Genomic Virtual Lab (GVL) as a bioinformatics training platform
Peter Tsai, PhD Candidate, Dr Thierry Jean Lints, Professional Teaching Fellow, Professor Cristin Print, Department of Molecular Medicine and Pathology; Dr William Schierding, Research Fellow, Liggins Institute.
Introduction
The ability to analyse large-scale next-generation sequencing data is now an essential skill in modern biology. There is an increasing demand within the Faculty of Medical Health Sciences at the University in bioinformatics training to better understand how to analyse RNA (ribonucleic acid) 1 – Sequencing data, rather than using out-of-shelf end-to-end black box solutions.
The training workshop
The week-long RNA-Sequencing workshop initiated by Professor Cristin Print from Faculty of Medical and Health Sciences, with a team effort from William Schierding, Peter Tsai and Thierry Lints, was held on the 19th February this year. It aims to provide an intensive step-by-step training to help researchers to understand how sequencing data needs to be analysed. The workshop on the analysis of RNA-sequencing data will include hands-on analysis of a real dataset, taking participants through a complete analysis pipeline from raw sequencing data to output graphics and spreadsheets, it covers:
- Sequencing platforms and terminology
- Gene expression and transcriptomics
- Exploring public data sources
- Pathway analysis
Genomics Virtual Laboratory (GVL)2
With the significant inputs from Sean Matheny from Centre for eResearch, the workshop uses the GVL training platform running on Nectar3.

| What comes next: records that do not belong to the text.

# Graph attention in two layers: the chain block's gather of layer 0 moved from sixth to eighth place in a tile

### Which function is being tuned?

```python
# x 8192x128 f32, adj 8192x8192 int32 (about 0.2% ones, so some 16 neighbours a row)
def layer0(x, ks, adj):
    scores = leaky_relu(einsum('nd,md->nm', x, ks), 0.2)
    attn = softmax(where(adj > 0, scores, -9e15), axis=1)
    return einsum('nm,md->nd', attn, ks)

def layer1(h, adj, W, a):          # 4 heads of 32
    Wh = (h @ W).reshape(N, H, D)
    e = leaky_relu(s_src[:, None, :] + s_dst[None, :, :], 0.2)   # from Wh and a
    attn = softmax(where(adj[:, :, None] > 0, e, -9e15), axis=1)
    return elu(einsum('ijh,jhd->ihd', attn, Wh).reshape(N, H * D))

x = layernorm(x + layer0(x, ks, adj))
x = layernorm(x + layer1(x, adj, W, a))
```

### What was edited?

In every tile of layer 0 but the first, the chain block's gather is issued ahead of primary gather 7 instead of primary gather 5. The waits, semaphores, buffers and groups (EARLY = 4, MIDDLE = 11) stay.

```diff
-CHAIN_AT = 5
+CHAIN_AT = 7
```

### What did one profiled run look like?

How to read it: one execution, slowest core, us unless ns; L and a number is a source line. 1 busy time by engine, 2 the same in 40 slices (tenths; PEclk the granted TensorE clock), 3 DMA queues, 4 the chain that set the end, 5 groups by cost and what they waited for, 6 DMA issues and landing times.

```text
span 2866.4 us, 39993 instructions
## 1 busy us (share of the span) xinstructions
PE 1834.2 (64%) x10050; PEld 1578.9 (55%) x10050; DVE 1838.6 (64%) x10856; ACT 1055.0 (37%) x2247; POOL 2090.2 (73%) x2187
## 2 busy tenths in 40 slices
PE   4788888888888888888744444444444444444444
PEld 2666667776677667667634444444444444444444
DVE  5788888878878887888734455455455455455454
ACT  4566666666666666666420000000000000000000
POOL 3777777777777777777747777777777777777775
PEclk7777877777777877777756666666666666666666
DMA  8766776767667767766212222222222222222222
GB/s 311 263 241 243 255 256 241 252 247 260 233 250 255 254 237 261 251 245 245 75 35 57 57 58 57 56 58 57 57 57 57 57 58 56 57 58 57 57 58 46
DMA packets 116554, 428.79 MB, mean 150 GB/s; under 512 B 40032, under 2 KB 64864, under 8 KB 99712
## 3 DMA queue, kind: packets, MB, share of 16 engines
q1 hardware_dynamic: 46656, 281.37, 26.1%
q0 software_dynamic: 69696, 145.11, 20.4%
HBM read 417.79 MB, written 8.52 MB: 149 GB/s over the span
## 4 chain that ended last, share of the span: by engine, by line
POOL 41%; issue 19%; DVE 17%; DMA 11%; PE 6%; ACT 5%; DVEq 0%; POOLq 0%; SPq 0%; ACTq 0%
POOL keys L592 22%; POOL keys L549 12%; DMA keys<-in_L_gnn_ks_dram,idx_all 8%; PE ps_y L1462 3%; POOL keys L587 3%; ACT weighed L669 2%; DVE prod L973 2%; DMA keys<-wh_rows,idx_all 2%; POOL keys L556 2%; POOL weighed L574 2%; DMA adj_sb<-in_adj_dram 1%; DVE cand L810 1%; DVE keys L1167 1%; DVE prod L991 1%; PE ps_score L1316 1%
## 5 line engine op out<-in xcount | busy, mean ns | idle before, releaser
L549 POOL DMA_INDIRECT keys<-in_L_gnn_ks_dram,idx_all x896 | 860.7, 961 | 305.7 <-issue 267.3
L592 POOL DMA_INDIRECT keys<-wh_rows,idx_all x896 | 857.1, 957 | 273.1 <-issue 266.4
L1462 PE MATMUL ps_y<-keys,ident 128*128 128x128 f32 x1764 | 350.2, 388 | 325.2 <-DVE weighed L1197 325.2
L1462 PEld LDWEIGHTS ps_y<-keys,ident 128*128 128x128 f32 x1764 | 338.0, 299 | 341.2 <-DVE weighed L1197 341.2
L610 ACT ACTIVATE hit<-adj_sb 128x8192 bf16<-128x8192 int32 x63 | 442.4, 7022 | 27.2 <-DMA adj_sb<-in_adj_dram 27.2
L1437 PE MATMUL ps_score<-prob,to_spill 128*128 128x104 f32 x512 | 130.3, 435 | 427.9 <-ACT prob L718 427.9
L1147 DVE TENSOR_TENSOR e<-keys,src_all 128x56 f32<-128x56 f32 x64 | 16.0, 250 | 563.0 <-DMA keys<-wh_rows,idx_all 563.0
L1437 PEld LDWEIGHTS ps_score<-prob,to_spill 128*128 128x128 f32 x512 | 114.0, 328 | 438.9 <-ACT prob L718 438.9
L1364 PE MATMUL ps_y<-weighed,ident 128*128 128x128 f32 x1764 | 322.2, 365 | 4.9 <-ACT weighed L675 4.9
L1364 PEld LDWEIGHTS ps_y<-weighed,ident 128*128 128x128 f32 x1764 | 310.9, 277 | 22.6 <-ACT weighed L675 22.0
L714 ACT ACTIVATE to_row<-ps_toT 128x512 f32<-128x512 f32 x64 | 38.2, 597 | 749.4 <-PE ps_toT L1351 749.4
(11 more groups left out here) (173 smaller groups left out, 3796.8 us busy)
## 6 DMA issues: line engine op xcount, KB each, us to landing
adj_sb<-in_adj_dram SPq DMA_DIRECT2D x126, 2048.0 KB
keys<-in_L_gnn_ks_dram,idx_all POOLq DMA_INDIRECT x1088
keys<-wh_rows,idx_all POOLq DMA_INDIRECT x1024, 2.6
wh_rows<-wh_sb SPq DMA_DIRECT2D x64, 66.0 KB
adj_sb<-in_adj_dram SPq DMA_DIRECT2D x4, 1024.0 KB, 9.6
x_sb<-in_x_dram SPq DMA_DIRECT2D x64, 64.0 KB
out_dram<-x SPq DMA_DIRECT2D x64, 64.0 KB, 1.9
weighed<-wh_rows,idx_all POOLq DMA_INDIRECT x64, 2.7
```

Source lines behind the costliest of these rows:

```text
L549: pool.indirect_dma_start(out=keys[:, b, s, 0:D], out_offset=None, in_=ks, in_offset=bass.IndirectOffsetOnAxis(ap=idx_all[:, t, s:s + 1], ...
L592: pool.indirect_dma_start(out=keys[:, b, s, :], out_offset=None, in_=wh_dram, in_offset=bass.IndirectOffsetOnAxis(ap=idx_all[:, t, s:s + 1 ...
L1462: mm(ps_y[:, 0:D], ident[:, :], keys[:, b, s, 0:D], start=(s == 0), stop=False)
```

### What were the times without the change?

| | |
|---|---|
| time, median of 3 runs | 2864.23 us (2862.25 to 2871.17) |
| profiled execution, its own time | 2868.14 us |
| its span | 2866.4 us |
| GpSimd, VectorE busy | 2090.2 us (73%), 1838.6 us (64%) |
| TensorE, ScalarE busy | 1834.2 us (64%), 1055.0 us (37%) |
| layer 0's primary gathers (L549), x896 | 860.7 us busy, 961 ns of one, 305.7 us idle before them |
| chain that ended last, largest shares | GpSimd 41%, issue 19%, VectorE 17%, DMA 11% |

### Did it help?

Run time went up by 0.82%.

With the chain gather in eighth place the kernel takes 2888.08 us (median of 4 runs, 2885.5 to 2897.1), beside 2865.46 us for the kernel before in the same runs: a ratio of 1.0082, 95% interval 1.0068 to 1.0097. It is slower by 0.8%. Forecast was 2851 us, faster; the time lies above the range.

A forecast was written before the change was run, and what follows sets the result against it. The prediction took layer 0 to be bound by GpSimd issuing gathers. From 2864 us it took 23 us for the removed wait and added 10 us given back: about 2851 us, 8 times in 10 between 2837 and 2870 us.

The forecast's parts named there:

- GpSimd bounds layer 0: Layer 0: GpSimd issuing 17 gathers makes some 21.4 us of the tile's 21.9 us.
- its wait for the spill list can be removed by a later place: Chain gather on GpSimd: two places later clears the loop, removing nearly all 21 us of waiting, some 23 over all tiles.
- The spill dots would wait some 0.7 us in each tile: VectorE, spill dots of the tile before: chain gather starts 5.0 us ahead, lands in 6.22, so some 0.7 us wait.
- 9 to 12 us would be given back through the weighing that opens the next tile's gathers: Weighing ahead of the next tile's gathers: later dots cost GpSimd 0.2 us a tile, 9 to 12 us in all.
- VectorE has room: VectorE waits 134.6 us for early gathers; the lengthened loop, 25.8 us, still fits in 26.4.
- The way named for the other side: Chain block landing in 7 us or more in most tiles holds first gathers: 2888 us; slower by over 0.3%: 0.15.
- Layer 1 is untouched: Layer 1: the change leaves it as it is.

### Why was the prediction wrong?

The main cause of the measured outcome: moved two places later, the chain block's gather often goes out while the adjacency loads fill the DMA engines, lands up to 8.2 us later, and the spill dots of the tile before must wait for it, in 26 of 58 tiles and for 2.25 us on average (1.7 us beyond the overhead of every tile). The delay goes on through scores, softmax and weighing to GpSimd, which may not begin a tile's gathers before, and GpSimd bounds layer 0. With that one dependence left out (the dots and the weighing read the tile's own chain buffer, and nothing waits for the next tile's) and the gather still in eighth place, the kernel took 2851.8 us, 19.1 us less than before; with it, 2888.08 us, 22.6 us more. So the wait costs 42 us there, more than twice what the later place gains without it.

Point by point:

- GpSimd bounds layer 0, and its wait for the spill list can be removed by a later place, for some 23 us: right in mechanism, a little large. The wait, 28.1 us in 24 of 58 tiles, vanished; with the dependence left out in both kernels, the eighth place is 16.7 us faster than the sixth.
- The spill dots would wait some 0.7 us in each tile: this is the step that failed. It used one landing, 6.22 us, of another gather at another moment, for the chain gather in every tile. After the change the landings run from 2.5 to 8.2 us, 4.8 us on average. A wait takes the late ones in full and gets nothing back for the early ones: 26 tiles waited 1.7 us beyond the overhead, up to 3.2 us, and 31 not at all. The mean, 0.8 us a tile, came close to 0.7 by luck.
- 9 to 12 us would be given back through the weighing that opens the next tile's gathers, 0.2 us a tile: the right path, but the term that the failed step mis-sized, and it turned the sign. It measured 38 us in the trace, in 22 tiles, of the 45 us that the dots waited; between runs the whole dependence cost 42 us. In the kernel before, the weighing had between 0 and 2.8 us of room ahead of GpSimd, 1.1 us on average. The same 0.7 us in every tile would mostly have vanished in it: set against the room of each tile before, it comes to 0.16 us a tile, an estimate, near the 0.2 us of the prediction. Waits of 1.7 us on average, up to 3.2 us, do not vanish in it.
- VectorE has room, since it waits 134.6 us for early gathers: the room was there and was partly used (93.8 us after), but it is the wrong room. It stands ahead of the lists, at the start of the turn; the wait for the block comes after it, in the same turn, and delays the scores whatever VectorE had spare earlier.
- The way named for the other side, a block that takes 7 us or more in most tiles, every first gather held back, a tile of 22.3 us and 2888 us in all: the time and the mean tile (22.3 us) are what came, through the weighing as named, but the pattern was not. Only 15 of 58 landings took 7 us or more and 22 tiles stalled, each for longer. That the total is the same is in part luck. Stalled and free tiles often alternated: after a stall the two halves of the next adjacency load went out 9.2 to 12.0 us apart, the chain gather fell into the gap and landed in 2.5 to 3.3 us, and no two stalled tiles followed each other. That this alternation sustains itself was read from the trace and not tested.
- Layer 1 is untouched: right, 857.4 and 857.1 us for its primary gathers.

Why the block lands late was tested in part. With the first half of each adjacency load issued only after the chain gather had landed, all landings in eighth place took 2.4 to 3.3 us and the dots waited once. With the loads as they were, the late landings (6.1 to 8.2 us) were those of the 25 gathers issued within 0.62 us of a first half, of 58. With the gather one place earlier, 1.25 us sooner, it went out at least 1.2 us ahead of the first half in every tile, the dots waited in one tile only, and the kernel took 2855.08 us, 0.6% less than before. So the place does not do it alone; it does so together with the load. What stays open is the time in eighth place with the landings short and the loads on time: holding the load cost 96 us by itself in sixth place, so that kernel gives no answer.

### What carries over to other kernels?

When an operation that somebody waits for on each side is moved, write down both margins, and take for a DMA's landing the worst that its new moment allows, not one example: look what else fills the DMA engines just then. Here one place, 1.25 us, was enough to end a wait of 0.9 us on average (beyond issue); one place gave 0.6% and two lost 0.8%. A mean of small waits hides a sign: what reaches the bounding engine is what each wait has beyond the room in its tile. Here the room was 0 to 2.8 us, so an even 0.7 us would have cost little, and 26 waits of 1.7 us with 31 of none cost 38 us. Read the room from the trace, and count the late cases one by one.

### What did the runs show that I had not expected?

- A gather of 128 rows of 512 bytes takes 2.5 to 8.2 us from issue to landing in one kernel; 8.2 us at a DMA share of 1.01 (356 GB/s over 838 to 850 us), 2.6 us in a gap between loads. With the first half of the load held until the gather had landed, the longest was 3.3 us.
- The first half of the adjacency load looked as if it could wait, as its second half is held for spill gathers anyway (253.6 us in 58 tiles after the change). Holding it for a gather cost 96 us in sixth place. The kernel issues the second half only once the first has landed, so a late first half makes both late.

GVL is a web portal provides a growing suite of genomics analysis tools, the biologists can start working immediately with no setup required. Date can be analysed easily on the Nectar research cloud. A workbench for reproducible results, a command line interface to support bioinformaticians, and tutorials to help biologists learn analysis techniques.
An example of multiple layers that can be built on Nectar (opensgtack) for research applications.

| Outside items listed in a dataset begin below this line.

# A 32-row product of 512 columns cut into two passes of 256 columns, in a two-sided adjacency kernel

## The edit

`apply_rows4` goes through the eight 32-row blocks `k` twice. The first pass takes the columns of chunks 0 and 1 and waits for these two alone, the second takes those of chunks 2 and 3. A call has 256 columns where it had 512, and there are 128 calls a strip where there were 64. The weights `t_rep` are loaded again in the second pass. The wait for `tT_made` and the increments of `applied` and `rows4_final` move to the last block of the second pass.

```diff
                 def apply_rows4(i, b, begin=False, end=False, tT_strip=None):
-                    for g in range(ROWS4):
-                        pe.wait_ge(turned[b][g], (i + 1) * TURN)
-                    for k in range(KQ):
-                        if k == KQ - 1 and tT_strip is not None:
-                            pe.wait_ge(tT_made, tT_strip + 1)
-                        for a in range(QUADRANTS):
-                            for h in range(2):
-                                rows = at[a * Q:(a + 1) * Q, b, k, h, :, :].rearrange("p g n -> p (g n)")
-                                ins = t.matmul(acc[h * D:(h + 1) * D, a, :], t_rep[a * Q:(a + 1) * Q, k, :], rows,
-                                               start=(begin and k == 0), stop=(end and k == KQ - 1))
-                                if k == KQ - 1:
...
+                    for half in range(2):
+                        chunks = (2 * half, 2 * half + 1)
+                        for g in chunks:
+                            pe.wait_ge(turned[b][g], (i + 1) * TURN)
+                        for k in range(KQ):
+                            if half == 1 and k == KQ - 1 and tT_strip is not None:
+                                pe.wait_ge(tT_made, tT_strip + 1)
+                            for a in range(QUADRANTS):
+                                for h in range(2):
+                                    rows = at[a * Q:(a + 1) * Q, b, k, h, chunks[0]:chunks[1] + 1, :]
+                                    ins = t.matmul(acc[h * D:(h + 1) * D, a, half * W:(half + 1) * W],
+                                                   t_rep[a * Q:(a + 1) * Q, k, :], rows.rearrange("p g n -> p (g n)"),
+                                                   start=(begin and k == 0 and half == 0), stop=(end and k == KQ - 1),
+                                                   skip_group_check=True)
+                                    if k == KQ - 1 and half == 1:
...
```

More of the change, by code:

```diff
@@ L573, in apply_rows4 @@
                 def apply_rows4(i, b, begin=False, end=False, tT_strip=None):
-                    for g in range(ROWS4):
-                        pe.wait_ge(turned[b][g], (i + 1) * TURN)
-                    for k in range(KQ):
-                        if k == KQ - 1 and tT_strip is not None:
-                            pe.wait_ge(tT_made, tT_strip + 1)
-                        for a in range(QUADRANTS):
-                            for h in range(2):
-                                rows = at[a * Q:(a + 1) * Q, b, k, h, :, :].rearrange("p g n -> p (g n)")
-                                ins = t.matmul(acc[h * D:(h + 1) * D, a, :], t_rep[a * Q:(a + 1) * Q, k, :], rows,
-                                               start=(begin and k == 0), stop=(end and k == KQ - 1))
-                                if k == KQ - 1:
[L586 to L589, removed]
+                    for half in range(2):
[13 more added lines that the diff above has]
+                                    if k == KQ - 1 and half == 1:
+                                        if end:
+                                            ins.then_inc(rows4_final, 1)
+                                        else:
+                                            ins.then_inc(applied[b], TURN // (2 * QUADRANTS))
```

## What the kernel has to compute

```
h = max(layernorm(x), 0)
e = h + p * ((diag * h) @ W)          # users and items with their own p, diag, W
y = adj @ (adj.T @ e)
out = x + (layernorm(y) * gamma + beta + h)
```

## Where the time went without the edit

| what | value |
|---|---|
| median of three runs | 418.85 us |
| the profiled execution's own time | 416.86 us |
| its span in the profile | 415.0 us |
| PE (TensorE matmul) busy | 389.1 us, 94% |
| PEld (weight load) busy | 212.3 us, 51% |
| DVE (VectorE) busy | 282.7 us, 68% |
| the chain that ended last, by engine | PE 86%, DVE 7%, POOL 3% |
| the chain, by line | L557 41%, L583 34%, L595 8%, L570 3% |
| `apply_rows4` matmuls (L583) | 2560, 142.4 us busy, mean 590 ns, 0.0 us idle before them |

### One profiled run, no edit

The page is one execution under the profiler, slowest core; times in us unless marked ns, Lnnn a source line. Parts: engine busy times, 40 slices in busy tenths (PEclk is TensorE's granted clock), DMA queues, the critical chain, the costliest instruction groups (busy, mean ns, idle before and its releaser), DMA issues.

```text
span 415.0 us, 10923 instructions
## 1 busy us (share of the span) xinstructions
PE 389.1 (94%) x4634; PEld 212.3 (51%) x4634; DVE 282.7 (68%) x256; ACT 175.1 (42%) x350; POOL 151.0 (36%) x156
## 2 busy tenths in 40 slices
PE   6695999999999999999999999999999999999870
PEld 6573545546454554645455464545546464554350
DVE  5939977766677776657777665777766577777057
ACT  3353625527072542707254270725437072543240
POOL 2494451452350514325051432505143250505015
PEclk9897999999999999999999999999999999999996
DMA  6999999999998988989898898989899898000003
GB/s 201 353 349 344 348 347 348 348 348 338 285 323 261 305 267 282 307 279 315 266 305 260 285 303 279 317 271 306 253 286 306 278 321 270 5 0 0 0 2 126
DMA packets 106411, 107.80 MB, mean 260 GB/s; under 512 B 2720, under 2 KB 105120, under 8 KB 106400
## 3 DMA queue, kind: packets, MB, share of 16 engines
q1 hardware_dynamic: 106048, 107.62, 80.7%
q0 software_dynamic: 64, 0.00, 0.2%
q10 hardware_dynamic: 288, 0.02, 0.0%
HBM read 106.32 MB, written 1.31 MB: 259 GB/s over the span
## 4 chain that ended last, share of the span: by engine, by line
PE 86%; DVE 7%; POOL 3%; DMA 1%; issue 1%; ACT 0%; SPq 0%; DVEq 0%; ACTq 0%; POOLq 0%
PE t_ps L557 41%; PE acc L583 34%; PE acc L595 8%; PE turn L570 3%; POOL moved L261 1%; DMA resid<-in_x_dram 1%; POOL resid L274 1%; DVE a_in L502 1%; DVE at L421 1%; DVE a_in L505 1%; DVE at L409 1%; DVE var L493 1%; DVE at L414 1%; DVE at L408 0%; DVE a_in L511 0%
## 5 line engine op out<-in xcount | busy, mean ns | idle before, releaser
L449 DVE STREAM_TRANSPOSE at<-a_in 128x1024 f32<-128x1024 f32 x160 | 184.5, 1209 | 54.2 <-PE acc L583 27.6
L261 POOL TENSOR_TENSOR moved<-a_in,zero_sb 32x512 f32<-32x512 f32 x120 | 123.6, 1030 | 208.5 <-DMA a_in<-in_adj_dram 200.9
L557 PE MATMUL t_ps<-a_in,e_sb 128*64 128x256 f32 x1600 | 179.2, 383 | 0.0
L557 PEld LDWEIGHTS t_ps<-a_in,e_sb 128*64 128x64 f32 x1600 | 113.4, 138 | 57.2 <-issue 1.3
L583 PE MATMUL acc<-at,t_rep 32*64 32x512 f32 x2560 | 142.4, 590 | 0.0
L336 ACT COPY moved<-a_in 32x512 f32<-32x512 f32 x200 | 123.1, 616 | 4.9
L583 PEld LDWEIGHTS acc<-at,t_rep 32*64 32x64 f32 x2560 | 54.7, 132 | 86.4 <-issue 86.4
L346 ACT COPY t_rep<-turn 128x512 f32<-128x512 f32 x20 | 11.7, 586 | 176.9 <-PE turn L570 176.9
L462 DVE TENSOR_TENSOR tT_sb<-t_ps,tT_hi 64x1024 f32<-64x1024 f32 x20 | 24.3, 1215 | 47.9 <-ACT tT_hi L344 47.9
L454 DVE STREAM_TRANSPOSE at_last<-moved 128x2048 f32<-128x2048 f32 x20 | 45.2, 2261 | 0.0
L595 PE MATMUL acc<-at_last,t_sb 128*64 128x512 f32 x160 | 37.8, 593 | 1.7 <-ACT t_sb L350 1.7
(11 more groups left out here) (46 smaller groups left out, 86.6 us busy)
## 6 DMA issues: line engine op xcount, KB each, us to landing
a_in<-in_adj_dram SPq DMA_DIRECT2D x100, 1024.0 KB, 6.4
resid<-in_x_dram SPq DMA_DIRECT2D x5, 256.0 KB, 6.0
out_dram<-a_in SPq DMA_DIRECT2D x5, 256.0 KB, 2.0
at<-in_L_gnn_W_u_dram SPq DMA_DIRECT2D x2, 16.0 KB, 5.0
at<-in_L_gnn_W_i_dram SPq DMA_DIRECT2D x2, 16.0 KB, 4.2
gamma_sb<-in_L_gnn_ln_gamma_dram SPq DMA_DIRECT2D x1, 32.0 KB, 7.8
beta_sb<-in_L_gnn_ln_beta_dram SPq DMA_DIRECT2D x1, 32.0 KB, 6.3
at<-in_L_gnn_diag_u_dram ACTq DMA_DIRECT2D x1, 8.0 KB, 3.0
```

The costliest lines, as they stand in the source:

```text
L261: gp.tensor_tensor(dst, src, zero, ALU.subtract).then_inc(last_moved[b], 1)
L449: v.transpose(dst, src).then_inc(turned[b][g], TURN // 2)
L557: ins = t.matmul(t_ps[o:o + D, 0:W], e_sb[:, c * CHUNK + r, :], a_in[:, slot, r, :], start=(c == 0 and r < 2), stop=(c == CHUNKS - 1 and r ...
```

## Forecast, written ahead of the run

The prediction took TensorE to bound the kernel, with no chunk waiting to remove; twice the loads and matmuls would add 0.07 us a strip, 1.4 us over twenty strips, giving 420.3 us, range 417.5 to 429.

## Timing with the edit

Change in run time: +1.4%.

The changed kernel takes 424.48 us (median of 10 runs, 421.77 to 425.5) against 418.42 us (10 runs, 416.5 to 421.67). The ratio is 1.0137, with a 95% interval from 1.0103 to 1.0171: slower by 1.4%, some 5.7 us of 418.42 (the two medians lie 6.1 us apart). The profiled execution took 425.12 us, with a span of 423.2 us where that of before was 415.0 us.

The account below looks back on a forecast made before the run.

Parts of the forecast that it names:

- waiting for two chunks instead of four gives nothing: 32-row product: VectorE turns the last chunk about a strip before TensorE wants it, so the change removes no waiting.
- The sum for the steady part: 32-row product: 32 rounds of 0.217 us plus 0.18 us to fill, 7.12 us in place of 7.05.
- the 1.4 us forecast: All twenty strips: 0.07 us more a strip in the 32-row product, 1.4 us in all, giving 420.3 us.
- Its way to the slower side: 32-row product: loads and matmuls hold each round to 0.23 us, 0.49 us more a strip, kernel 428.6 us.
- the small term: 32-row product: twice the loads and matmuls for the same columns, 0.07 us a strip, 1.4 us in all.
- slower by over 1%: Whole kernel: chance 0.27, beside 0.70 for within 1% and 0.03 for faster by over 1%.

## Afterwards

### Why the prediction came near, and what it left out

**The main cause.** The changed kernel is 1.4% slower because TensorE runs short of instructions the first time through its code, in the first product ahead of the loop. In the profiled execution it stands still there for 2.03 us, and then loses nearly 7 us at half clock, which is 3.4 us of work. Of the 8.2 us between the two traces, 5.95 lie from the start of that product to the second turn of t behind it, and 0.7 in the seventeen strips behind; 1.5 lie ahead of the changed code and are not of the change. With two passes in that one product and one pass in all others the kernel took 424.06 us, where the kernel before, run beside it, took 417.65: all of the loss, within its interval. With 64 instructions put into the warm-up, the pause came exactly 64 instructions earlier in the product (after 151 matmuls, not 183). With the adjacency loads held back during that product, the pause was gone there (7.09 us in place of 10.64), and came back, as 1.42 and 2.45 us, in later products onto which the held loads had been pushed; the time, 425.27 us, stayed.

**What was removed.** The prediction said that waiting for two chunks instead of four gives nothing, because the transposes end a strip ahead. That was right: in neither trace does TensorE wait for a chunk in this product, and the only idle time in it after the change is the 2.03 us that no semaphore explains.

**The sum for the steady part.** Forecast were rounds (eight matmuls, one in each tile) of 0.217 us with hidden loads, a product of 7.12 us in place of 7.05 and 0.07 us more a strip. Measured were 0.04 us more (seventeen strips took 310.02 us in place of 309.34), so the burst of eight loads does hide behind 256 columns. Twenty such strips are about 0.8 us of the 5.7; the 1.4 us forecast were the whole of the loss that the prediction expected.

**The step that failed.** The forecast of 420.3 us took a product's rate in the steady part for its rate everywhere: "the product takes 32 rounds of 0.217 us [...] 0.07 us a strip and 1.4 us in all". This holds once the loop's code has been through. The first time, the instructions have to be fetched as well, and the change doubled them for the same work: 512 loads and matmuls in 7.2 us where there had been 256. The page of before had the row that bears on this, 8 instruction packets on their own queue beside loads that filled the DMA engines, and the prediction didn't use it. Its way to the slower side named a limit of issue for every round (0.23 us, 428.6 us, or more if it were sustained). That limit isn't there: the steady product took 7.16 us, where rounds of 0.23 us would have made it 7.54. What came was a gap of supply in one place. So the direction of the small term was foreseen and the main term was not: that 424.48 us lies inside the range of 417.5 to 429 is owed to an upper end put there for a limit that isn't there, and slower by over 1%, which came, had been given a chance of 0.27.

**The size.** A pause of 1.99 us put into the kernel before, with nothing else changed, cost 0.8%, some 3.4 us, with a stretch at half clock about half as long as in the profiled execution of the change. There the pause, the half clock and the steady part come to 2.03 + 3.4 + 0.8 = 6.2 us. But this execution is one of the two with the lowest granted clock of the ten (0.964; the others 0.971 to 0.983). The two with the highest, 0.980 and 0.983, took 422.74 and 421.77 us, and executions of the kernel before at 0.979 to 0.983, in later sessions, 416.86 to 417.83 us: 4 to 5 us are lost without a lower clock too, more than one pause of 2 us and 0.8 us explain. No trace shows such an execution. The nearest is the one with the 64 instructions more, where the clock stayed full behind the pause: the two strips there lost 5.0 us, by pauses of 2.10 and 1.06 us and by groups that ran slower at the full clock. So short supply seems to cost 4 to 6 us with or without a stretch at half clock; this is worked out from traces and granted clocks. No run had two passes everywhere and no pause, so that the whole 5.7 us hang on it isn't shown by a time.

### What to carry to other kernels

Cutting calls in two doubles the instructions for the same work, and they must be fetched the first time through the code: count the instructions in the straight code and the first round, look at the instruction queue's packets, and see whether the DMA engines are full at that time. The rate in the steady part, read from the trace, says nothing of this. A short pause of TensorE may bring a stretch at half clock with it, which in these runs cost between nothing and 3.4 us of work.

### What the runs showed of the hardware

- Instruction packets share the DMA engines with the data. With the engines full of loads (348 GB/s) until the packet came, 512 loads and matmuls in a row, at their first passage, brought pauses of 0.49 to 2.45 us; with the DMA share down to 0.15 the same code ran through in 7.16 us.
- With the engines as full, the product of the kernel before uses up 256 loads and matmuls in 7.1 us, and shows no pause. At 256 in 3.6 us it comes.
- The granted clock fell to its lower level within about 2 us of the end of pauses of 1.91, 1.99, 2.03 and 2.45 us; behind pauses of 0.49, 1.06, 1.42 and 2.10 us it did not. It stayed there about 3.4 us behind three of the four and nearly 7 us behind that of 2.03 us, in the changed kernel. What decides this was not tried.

It is normally time consuming and sometimes difficult process to set up a bioinformatics analysis system. The pre-configured GVL eliminated the need to set up the system from scratch. The demand for the workshop amongst researchers has been overwhelming, and another week-long workshop has been planned for the end of November 2018 for those researchers who could not attend the first workshop. We hope the workshop will provide a good understanding of the tools and processes used, and enable researchers to analyse simple RNA-sequencing datasets themselves.